Pessimists believe that China’s banking sector is likely to repeat the massive restructuring of bad loans seen in the late 1990s, as China’s banks are still perceived as an arm of the government’s fiscal policy tools directing funding to unviable projects. They also view surging bank wealth-management products as evidence that growth in banks’ off-balance-sheet bad debts is out of control and largely underestimated by official numbers.

While we believe China’s banks have transformed into a pluralistic system comprising various groups of market-oriented banks, they are now subject to stringent regulations, and managing credit risks is a top priority after the bad-debt blowup in the late 1990s. The market tends to ignore the resiliency of the large banks’ profitability, despite rising challenges. These leading banks are well positioned for long-term growth in the asset-management market, as China has one of the largest middle-class populations worldwide.

 

Key Takeaways 

  • Mapping the risks of China’s banking system: Besides the CNY 76 trillion in commercial bank loans, or 38% of total banking assets, we also estimate that China’s banks are exposed to CNY 12 trillion in shadow-bank-related credits, or one third of total shadow-bank credits to the private nonfinancial sector.
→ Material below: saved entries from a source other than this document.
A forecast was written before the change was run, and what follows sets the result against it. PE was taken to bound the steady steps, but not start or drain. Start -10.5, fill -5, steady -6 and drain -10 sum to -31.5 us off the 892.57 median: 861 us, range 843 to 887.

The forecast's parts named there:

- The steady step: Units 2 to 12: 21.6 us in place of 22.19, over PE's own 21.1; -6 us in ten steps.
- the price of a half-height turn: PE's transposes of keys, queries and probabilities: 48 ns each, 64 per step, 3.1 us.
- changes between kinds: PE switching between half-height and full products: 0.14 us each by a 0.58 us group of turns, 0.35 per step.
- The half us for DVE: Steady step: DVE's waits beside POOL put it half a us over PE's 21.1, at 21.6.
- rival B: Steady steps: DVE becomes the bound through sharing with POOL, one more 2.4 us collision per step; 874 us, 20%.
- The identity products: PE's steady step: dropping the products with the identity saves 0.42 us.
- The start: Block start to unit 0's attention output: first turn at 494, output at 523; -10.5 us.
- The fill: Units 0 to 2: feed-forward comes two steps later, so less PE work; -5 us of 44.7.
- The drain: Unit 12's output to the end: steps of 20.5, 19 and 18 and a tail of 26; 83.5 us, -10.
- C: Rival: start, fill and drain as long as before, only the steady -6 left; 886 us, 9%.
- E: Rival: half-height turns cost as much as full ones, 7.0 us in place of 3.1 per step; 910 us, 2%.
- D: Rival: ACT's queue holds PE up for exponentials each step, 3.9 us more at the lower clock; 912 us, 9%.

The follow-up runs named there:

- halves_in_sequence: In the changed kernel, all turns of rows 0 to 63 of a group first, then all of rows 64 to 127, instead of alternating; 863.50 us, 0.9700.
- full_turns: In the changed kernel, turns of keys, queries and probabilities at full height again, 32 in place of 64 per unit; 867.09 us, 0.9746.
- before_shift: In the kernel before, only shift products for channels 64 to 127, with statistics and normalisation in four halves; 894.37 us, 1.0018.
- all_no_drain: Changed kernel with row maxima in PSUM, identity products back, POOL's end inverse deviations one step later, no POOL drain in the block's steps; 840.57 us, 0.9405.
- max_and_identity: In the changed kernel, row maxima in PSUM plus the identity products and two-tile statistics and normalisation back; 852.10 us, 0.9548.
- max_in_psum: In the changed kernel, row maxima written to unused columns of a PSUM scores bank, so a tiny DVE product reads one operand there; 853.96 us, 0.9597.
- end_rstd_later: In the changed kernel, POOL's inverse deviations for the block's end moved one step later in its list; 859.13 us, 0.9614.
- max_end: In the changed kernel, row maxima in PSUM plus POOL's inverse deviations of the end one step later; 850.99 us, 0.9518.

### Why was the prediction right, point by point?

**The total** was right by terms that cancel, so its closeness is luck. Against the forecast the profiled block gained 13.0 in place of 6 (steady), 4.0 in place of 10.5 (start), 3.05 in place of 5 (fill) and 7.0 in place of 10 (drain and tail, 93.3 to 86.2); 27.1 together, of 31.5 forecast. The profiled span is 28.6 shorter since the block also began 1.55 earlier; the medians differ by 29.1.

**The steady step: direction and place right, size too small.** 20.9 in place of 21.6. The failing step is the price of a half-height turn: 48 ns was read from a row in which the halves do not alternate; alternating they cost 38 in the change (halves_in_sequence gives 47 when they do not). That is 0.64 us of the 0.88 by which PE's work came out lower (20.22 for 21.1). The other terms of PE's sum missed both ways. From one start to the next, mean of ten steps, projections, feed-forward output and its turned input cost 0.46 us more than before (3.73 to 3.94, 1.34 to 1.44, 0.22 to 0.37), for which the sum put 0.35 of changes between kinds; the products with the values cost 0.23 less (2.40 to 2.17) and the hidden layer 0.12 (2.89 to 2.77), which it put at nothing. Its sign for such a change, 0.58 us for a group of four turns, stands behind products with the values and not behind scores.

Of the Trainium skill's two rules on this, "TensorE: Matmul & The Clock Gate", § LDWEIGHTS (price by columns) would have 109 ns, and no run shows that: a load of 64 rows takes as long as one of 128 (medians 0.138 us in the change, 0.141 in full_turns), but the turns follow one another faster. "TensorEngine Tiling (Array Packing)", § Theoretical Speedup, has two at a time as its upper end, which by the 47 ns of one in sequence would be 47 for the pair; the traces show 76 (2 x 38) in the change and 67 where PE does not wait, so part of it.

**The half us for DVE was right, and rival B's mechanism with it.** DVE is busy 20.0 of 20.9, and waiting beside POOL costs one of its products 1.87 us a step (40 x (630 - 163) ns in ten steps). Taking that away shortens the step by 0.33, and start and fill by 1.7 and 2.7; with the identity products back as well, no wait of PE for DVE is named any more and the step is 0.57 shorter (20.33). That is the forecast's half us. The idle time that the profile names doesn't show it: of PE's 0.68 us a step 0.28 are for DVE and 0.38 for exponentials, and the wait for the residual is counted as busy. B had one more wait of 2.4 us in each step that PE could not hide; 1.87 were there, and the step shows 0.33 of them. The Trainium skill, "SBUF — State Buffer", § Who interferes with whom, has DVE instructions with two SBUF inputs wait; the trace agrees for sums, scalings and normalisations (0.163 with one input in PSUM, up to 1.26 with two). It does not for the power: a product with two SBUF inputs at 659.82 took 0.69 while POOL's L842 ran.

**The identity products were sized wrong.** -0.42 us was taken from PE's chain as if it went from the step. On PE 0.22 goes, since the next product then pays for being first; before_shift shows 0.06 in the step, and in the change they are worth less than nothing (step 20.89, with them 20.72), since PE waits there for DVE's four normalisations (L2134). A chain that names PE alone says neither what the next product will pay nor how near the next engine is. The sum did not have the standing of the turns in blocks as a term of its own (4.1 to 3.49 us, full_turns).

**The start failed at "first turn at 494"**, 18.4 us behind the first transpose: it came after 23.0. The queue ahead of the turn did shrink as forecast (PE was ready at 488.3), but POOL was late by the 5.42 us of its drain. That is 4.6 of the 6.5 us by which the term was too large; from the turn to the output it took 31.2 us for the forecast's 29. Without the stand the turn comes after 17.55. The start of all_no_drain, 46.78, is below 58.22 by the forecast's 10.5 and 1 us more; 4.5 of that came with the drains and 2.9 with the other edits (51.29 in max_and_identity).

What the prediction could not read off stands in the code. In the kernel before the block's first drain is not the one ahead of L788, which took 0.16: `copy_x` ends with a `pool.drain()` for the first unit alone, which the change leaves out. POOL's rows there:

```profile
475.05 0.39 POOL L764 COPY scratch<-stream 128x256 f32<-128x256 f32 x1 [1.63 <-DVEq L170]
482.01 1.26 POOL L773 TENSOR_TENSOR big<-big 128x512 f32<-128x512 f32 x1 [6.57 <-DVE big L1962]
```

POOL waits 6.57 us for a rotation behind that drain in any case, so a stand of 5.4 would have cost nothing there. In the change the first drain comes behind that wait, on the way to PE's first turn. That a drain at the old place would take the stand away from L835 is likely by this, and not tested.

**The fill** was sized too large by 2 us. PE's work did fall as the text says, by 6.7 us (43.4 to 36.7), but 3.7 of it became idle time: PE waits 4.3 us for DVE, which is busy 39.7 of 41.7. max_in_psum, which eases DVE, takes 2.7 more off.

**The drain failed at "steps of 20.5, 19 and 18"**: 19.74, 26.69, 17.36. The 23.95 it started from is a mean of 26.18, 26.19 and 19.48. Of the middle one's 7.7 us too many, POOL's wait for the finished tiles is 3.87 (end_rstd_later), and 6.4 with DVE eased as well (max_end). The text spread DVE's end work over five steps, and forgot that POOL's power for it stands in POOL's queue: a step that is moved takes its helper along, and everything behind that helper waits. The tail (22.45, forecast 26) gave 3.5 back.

While China bears expect NPL losses of around 20%, our base case assumes NPL ratios of just 9%, while our bear case assumes 13%. We think the bears' biggest misconception is their failure to decompose the assets of China’s banking system and to recognize the underlying risks of each asset category.
  • China bears expecting a banking system crisis will be disappointed: Multiplying the 9% and 13% NPL ratios by the CNY 88 trillion in commercial bank loans and banks' exposure to shadow-bank credits gives a potential credit loss for banks of CNY 8 trillion in our base case and 12 trillion in our bear case, versus a loss of over CNY 20 trillion estimated by the bears.
  • Chinese banks should retain their narrow moats: The primary moat source lies in funding cost advantage and operating cost advantage. The banks’ well-entrenched positions in the asset-management market should improve customer stickiness and maintain low deposit costs. Their leading operating efficiency will be supported by their enormous scale, ongoing network optimization, and digitalization.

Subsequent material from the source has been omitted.